Transition énergétique : les collectivités listent les freins
Lors d'une audition le 9 mai à l'Assemblée nationale devant la mission d'information relative aux freins à la transition énergétique, plusieurs collectivités sont intervenues pour détailler les difficultés rencontrées dans les territoires.
Imbroglio administratif, bâtons mis dans les roues du moindre projet d'énergie renouvelable, lenteur (de cinq à dix ans) pour les faire émerger, manque de stabilité juridique… Les freins habituellement pointés à la transition énergétique ont été réaffirmés par les élus entendus le 9 mai à l'Assemblée nationale dans le cadre d'une mission d'information relative à cet enjeu et dont les travaux s'achèvent au mois de juin.

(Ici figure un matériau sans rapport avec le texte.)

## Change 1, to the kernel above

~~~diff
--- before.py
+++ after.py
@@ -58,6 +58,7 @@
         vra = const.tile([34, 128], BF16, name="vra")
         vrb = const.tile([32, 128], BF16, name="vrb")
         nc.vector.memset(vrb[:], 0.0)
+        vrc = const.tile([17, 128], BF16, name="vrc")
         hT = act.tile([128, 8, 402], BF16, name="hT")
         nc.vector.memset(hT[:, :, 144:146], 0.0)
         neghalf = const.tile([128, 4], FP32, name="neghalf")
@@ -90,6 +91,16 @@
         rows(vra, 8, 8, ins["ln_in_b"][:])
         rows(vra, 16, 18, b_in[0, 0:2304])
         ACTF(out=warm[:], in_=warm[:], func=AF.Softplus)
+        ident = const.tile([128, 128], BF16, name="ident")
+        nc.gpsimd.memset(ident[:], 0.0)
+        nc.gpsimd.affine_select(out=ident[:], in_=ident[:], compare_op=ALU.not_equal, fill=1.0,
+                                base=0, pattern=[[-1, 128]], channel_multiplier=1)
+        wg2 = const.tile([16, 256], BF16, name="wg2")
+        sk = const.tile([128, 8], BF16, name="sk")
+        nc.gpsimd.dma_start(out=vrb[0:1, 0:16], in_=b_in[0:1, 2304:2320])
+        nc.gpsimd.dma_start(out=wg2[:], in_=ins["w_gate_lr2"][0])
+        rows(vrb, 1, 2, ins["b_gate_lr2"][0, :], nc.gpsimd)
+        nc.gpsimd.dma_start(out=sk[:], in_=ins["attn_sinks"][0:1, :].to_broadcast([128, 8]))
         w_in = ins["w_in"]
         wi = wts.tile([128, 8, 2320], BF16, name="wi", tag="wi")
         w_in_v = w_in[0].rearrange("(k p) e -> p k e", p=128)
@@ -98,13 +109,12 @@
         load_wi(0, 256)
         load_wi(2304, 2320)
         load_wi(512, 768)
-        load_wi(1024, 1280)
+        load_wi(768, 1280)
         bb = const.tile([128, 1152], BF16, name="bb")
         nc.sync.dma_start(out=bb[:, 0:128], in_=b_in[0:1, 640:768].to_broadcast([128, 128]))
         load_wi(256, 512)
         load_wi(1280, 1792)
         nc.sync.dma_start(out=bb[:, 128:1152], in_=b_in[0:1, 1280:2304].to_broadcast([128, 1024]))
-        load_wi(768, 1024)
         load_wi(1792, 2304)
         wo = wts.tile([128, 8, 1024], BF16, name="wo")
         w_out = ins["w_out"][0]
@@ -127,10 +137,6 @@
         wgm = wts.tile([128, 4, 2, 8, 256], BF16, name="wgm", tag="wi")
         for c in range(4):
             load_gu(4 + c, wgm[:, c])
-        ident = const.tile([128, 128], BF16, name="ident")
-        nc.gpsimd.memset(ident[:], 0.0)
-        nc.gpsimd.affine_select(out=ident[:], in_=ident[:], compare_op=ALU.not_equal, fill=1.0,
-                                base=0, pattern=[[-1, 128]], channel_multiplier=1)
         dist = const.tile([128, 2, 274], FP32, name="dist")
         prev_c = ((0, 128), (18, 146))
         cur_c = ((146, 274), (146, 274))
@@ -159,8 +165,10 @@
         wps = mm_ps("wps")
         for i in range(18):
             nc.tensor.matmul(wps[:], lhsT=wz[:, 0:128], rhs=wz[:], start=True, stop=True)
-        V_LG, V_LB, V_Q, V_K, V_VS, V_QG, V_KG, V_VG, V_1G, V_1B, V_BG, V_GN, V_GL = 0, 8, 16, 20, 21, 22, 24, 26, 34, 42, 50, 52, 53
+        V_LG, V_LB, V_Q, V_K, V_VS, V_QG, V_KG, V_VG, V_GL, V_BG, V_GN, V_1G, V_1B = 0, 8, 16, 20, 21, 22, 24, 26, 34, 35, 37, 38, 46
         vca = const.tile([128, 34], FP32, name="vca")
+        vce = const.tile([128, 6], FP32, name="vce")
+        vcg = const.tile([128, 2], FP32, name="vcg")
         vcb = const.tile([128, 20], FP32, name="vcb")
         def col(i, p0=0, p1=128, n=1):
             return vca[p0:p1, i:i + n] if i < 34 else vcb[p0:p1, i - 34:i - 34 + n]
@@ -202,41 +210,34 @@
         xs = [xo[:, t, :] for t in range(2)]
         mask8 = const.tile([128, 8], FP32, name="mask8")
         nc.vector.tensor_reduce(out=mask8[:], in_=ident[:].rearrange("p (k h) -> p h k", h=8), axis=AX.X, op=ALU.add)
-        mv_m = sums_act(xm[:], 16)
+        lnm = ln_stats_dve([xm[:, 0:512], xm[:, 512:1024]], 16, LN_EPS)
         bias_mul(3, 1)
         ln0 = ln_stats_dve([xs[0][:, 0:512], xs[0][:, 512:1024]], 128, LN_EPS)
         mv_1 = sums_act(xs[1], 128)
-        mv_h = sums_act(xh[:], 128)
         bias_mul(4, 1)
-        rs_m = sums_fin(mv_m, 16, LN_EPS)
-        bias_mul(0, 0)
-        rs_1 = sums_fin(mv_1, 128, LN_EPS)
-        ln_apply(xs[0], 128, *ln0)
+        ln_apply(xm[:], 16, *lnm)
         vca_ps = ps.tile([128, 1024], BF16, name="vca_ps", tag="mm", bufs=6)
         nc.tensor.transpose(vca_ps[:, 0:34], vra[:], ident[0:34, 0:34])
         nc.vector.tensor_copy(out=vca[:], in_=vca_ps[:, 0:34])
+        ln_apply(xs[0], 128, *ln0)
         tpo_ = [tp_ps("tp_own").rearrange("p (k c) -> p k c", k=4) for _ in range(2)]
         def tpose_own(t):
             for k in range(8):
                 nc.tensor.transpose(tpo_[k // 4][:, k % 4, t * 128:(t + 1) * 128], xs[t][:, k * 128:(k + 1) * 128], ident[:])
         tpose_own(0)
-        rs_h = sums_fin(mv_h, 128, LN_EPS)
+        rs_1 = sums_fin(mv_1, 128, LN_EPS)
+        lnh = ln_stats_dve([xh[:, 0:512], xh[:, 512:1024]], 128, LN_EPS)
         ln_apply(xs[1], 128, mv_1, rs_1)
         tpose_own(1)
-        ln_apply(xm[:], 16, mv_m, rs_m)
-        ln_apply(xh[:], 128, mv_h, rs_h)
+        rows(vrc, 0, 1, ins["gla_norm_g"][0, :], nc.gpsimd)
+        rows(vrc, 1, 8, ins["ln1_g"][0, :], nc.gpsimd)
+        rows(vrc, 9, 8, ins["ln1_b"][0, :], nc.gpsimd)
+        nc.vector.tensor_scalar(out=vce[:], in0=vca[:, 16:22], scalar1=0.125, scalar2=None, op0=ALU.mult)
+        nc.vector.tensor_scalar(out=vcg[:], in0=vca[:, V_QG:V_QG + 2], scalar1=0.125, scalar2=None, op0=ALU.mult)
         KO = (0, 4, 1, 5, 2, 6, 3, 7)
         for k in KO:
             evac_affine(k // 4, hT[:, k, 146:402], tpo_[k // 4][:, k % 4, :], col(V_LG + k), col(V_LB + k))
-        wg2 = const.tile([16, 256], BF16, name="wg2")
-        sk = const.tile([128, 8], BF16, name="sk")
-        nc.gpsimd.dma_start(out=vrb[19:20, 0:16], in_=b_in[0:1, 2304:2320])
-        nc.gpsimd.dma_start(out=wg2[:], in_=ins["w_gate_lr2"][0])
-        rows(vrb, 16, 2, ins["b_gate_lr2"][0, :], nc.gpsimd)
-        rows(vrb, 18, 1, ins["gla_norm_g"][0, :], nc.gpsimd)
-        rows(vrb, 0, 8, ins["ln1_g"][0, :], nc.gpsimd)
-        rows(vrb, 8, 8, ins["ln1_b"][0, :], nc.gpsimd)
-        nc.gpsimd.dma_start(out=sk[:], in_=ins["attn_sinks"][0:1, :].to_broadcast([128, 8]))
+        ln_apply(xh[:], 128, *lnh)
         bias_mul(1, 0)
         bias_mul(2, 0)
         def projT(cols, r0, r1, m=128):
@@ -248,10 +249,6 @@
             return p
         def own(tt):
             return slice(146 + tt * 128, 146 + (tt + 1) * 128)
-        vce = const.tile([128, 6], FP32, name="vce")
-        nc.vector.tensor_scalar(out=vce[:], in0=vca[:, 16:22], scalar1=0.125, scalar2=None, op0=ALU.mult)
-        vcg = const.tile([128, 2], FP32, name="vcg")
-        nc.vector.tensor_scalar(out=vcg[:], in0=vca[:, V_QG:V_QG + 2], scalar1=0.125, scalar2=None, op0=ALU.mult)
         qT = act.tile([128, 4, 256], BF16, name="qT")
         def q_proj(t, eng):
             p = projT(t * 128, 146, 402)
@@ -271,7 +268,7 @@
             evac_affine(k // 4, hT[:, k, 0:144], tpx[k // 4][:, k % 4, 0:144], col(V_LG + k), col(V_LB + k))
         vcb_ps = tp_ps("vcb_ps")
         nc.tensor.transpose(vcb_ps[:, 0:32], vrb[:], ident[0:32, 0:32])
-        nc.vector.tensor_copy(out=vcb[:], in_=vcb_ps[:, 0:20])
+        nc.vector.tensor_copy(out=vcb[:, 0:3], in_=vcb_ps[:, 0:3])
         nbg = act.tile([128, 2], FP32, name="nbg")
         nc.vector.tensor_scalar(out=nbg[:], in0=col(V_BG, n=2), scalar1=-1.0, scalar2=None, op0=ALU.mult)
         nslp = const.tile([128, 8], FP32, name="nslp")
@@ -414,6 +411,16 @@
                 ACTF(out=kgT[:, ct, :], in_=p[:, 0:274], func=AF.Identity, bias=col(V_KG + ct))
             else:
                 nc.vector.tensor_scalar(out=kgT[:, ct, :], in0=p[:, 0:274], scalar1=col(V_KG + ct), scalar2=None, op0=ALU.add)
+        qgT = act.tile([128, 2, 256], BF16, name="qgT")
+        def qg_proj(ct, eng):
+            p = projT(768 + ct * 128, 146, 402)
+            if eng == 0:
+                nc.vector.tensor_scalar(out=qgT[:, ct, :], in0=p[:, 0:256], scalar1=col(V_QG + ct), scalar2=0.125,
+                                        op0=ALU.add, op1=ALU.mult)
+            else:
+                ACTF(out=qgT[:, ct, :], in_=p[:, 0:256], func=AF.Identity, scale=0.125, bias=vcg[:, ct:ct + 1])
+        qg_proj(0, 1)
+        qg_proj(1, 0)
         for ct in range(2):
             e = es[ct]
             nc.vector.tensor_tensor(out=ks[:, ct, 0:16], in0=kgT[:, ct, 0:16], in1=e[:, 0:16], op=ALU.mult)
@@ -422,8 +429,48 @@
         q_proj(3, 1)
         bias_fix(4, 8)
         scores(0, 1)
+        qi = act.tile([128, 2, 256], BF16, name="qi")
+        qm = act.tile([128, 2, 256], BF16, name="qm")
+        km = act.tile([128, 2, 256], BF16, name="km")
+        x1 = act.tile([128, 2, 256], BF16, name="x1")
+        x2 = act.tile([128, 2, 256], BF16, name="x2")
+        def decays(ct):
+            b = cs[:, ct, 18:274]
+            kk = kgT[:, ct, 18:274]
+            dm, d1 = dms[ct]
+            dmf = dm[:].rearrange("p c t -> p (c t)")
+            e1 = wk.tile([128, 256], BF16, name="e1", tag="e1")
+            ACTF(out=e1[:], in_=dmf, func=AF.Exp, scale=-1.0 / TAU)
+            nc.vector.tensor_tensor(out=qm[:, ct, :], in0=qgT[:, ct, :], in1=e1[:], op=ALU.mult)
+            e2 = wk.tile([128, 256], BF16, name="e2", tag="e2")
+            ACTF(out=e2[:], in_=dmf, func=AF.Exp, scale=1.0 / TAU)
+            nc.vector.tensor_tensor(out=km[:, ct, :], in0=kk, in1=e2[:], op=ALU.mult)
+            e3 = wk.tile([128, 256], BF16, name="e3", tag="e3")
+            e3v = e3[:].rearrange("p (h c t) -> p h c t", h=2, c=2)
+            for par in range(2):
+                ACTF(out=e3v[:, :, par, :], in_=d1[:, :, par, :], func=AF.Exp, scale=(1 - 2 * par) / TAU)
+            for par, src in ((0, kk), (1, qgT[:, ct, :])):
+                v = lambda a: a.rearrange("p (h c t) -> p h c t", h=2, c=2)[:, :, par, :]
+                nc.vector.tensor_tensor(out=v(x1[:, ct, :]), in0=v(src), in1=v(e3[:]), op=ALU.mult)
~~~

Retrouver une capacité d'initiative
Pour Philippe Pichery, à la tête du département de l'Aude, "la transition énergétique est une préoccupation quotidienne des départements, à fortiori du nôtre où nous accueillons des établissements nucléaires (production et stockage de déchets), de l'éolien et du biogaz mais aussi du photovoltaïque et même de l'extraction d'hydrocarbures". La loi Notre représente, selon lui, un puissant frein et nécessiterait un toilettage pour "en corriger les rigidités" et l'adapter aux exigences de la transition énergétique : "Les montages se sont complexifiés. Nous passons notre temps à en échafauder pour soutenir des projets, trouver des moyens et les faire transiter par des tiers. Ces rigidités rallongent les délais. Le but était de réduire les financements croisés mais on en n'a finalement jamais fait autant ! Le préfet est même obligé de contourner la loi pour faire avancer les choses. Les collectivités ont besoin qu'on leur fasse confiance et de retrouver leur capacité d'initiative."
Lâcher la bride
Autre obstacle dans le viseur, la logique de contractualisation avec l’État et d'appel à projets, qui présenterait aussi ses limites. "C'est dommage mais ce foisonnement d'appels à projets tend à mettre les territoires en concurrence", observe ainsi Laurent Gaudicheau, directeur général des services de Le Mené. Cette commune rurale des Côtes-d'Armor a entamé sa transition dès 1995. Avec peu de moyens mais un fort niveau d'engagement des habitants, elle a développé la méthanisation, la filière bois-énergie et l'éolien participatif. Elle travaille avec La Poste pour faire rouler plus de véhicules au biogaz produit à partir du lisier. "Nous développons même le photovoltaïque avec des maisons solaires. Et ça marche car c'est bien connu, en Bretagne il fait beau plusieurs fois par jour !", taquine son maire Jacky Aignel, en ajoutant que "si son territoire n'avait pas pris ce virage, il serait aujourd'hui à la remorque". Pour cet élu également, il faut lâcher la bride et déverrouiller des blocages. La loi Notre ne fait pas râler que pour la clause générale de compétence qu'elle a supprimée aux départements. "Le principe de subsidiarité qu'elle renforce génère aussi des blocages", complète Laurent Gaudicheau.
Effets d'affichage
Le contrat de transition écologique (CTE) de la centrale EDF d'Aramon dans le Gard a fait aussi l'objet d'un éclairage. Un projet de CleanTech Vallée s'y met en place pour répondre à la fermeture anticipée d'une centrale thermique. Le territoire a pu intégrer un des tout premiers CTE de France, mais "au-delà des bonnes volontés et de l'ambition affichée, nous attendons qu'il nous apporte un bénéfice concret notamment sur le plan économique", espère Didier Vignolles, conseiller municipal en charge de l’urbanisme de la commune d’Aramon. La difficulté du dialogue avec de grands groupes ou opérateurs comme EDF, la SNCF ou même Météo France, a été soulignée par ces élus. Aramon attend ainsi depuis des années la réouverture de sa gare. Tout comme le CTE, ces projets suscitent selon Didier Vignolles "des espoirs et en même temps beaucoup de scepticisme chez les élus et les habitants". Au fond le principal frein, conclut-il, "reste bien le décalage entre les intentions affichées et les moyens mis en œuvre pour les atteindre".